The basic problems didn't appear until individual rap groups exhausted the virtues of consciousness-raising and decided they wanted to do something more specific. At this point they usually foundered because most groups were unwilling to change their structure when they changed their tasks. Women had thoroughly accepted the idea of "structurelessness" without realizing the limitations of its uses. People would try to use the "structureless" group and the informal conference for purposes for which they were unsuitable out of a blind belief that no other means could possibly be anything but oppressive.

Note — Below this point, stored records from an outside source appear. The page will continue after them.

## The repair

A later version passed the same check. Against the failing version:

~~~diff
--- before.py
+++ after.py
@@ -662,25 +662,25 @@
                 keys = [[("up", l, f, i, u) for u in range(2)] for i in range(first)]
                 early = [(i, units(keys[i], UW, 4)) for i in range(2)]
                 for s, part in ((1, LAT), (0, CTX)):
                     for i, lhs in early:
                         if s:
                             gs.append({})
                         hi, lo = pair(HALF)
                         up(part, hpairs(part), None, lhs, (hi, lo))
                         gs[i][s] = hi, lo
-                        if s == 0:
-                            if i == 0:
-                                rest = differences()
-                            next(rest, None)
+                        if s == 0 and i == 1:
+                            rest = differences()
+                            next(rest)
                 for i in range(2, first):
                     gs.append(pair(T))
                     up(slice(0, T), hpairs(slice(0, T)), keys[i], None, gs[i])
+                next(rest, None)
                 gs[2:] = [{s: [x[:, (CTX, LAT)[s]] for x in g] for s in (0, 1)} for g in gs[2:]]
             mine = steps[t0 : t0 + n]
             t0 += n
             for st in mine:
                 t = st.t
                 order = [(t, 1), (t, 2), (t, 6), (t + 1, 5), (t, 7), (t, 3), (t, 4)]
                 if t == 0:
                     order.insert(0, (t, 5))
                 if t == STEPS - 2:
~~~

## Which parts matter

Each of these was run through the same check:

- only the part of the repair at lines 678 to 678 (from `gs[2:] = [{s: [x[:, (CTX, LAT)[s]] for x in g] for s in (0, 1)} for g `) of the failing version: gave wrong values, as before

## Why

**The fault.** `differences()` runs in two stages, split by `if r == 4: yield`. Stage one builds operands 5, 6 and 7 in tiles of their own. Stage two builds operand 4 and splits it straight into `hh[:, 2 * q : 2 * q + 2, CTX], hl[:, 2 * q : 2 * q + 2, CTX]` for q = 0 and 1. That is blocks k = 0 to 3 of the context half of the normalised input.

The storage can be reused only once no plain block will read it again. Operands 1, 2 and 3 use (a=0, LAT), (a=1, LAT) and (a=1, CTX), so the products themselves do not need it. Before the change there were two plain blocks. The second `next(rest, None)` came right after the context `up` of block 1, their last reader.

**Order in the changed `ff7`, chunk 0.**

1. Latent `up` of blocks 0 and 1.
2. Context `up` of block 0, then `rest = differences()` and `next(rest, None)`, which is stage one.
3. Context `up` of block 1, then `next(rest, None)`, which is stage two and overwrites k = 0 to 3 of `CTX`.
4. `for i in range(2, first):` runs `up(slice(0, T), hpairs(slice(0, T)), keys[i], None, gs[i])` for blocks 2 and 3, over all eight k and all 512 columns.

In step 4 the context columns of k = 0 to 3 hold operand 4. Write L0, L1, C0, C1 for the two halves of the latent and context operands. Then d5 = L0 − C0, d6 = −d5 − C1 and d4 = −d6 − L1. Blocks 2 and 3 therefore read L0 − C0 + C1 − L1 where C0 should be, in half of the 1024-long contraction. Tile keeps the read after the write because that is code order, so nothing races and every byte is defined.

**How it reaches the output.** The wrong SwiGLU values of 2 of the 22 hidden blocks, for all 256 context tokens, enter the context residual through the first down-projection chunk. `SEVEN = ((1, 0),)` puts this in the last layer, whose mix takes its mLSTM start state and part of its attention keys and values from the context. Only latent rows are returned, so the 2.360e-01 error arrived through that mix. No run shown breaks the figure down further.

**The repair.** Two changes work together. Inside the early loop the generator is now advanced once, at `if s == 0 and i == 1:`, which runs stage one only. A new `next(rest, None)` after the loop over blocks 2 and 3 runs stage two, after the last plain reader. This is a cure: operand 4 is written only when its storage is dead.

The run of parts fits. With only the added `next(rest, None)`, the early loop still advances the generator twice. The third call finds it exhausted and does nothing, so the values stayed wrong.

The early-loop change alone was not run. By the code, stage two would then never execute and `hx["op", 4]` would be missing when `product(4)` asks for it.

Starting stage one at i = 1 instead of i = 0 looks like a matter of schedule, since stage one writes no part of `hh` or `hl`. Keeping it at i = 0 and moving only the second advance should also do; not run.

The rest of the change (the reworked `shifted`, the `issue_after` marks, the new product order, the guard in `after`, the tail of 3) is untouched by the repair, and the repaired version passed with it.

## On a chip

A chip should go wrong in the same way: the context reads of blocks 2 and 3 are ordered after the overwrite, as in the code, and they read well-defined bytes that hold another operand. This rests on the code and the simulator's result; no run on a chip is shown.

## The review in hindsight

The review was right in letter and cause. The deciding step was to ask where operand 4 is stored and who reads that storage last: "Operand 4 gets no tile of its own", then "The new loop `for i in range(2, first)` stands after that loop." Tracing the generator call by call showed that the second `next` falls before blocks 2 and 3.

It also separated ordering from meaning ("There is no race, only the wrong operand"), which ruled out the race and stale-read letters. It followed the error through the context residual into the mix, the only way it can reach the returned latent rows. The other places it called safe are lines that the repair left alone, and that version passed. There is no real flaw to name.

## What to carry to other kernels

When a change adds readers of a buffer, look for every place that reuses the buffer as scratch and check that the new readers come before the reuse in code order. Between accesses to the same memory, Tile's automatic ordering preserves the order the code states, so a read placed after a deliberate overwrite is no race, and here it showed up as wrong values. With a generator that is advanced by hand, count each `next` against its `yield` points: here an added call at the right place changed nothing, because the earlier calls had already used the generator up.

It’s a problem faced by both organizations and also governments. To get anything done, there needs to be limits and rules and a hierarchy, and that is especially true regarding money: assuming a citizen’s organization raises money so it can take real action in the world, that money will need to be kept in a bank account, and only a few trusted individuals can be allowed access to that bank account. And though Jo Freeman was talking about left-wing women’s groups, the general problem of organization extends to all kinds of groups. Indeed, small churches often go through a cycle where at first the whole church consists of just a few highly devoted individuals and therefore it seems that everyone can be trusted to handle the money — but this does not scale. Once the church has 100 people, or a 1,000 people, it will need to have elected officers who are granted positions of authority and trust, and among the positions of trust the most important (aside from spiritual responsibilities) is the careful handling of the money. (Personal note: my mom was elected treasurer of her Unity church for 6 years, 2 terms of 3 years each, so I know exactly how this works. The church enforces terms limits of 2 terms, so 6 years is the maximum anyone is allowed to serve in a particular role on the Board.)
I suspect that both Amartya Sen and Jo Freeman would agree that open and free discussions are vital to the human experience. Such discussion helps to build trust among disparate groups, and thus it helps increase the overall level of cooperation that can happen in a society. It’s also a profound experience for each individual, who can better work out who they are, and how they exist in relation to everyone else, by freely discussing how they see things while also learning how others see things.
However powerful these discussions are, they are not a form of government. To get anything done in the real world requires organization, money, resources, control of the resources, and a hierarchy that determines who has the authority to make decisions about the use of those resources.
But free and open discussions are the starting point of the process that can eventually lead to a system of governance.